(Data items)
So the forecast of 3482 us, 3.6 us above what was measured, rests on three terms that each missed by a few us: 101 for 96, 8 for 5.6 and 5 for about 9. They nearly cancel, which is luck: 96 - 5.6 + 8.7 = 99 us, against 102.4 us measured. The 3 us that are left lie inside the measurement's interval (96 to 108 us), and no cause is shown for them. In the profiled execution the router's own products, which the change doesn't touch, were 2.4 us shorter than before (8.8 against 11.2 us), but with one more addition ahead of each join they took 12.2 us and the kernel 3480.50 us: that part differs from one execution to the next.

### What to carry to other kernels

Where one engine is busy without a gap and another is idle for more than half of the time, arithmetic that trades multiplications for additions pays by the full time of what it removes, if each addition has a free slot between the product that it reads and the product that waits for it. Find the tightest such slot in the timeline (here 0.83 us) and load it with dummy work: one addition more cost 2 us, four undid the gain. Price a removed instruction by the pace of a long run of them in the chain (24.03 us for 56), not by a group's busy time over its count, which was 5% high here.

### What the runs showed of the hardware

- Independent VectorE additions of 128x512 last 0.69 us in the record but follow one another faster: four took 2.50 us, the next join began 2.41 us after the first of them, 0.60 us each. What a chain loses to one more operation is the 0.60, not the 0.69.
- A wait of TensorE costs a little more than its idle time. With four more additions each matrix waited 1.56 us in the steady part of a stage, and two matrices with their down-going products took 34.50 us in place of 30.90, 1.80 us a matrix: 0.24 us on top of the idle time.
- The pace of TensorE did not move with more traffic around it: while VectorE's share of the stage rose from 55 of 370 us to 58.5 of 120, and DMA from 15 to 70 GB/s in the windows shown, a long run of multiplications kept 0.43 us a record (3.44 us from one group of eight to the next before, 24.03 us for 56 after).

* * *

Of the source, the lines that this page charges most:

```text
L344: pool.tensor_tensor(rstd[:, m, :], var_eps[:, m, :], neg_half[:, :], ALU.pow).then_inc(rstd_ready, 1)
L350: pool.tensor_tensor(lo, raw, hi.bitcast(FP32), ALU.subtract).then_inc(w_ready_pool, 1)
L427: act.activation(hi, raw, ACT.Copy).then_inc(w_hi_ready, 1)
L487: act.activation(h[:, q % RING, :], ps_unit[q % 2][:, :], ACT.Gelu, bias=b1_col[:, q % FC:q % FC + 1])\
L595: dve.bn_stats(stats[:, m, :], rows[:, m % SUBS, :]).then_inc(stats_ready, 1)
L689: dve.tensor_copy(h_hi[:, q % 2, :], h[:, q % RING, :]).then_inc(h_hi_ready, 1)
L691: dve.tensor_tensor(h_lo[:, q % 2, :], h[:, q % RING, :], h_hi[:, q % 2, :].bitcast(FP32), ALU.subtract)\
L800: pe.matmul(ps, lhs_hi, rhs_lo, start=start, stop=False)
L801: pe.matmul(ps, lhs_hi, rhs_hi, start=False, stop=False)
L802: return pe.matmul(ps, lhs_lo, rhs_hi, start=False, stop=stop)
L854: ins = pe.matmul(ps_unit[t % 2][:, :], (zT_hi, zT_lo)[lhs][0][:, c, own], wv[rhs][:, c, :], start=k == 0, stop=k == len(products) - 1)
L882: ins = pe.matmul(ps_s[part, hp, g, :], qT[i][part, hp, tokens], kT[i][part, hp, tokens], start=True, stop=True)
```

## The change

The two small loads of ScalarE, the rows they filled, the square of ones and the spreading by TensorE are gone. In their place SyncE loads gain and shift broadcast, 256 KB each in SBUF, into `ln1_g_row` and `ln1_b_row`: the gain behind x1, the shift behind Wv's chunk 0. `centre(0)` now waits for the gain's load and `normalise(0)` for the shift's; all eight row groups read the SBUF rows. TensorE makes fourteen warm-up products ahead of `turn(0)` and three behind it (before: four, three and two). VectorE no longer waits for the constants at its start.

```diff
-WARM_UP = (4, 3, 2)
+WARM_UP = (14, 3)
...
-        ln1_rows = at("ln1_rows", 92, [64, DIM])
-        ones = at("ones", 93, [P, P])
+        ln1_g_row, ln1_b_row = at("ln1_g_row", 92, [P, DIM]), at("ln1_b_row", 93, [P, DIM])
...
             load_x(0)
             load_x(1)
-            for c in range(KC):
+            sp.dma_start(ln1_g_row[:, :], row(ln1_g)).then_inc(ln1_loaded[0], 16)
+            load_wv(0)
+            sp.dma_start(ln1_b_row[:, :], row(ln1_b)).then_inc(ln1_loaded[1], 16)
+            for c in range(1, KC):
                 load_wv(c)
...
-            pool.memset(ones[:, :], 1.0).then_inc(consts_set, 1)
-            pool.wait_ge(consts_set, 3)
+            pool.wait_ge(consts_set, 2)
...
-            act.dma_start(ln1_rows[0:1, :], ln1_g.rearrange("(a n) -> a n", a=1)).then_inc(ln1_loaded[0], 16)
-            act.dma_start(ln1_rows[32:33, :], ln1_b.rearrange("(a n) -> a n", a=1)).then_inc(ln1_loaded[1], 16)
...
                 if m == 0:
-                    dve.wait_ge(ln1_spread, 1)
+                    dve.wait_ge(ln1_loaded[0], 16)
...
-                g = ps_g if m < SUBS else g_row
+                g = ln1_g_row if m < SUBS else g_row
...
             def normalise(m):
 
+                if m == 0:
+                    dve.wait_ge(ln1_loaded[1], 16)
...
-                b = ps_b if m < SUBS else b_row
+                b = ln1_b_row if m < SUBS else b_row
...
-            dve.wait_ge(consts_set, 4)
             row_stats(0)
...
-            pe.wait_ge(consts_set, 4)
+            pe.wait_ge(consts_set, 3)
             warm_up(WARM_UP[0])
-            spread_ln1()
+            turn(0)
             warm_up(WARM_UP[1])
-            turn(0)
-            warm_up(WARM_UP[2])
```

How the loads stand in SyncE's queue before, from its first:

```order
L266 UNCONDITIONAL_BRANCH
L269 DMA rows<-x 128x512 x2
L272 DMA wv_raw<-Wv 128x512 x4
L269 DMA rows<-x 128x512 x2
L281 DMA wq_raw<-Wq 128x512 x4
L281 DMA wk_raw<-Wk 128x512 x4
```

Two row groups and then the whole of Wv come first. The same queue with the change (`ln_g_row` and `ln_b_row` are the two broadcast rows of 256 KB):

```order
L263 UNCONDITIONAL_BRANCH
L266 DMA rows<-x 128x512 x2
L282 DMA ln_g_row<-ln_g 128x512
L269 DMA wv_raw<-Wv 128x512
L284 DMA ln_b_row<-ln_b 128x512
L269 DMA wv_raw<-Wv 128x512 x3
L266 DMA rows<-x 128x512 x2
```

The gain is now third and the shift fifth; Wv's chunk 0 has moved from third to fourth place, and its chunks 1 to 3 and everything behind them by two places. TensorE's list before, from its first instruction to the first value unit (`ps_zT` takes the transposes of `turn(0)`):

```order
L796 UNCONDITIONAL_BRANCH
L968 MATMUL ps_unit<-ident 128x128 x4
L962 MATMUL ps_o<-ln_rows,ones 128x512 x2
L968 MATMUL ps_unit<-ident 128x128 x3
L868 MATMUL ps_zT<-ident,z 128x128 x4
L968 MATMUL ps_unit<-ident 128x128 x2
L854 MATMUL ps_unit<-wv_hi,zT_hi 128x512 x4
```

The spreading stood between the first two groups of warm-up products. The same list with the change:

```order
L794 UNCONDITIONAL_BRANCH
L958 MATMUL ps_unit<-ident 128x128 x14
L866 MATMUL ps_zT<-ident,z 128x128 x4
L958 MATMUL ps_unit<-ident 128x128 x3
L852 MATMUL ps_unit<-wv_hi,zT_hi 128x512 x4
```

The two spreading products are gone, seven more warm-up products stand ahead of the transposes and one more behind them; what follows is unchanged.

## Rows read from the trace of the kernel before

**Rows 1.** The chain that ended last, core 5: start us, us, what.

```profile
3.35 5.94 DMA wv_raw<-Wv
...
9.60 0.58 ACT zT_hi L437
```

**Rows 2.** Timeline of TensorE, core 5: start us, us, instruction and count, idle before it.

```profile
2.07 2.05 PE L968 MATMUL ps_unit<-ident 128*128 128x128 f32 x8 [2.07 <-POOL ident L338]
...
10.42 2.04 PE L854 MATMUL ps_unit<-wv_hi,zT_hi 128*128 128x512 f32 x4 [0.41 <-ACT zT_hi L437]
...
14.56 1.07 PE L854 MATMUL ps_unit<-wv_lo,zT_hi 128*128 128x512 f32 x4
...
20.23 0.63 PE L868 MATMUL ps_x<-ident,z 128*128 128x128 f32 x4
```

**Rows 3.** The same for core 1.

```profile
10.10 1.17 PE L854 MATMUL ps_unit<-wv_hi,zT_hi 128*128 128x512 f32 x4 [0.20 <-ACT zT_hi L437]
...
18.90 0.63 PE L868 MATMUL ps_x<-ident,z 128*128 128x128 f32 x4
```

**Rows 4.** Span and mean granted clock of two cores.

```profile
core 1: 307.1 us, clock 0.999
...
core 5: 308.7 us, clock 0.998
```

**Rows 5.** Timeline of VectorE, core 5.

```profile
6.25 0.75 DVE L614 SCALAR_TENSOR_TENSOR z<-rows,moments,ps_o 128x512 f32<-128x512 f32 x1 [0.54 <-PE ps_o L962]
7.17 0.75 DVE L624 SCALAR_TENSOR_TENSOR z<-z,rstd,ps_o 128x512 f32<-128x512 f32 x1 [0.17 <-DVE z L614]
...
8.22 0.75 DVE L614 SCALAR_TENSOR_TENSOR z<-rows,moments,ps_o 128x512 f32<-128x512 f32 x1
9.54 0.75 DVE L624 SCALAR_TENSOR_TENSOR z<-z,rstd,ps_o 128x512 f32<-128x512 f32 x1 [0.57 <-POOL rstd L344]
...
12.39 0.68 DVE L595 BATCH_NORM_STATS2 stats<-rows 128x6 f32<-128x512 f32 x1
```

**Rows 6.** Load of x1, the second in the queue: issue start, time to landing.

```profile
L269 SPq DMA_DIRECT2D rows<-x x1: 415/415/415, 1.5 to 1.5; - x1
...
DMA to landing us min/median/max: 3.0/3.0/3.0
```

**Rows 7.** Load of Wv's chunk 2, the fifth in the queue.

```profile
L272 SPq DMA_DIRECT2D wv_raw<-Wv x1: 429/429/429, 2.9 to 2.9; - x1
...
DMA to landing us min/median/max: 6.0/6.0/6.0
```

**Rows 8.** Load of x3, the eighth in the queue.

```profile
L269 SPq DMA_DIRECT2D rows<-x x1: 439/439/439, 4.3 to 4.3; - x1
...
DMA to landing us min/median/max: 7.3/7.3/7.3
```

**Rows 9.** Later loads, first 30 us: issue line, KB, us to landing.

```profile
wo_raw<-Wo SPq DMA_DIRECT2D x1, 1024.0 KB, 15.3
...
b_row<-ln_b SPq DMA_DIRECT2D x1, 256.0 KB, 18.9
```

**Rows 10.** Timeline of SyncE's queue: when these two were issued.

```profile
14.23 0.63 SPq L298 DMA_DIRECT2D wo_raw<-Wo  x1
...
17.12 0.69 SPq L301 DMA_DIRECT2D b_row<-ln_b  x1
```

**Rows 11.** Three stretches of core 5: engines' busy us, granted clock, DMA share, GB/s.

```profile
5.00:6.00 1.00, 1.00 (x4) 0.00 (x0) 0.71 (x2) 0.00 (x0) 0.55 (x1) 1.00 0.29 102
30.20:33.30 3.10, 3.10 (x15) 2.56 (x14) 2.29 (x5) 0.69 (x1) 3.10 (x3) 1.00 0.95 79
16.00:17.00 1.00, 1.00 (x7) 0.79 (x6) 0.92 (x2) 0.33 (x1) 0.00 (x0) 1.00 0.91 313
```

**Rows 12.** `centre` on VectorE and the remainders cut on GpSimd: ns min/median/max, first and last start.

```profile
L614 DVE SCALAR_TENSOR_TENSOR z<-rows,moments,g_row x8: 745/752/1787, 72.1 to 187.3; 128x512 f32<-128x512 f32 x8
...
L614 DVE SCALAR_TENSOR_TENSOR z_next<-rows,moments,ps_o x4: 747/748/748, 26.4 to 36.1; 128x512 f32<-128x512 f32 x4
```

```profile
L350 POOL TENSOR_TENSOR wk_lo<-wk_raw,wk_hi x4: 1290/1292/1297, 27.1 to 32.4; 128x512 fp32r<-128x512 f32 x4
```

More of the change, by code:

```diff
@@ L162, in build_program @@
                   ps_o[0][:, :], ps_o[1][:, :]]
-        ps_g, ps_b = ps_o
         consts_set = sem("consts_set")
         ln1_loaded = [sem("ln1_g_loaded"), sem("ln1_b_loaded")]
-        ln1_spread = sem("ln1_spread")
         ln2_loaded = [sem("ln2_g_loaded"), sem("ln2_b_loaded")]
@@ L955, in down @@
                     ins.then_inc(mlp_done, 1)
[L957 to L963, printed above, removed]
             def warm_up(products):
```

◆ **THE PROBLEM**
Check the lines above and copy each one that includes "last".

◆ **RESULT OF THE TASK**
- Independent VectorE additions of 128x512 last 0.69 us in the record but follow one another faster: four took 2.50 us, the next join began 2.41 us after the first of them, 0.60 us each. What a chain loses to one more operation is the 0.60, not the 0.69.
**Rows 1.** The chain that ended last, core 5: start us, us, what.
**Rows 12.** `centre` on VectorE and the remainders cut on GpSimd: ns min/median/max, first and last start.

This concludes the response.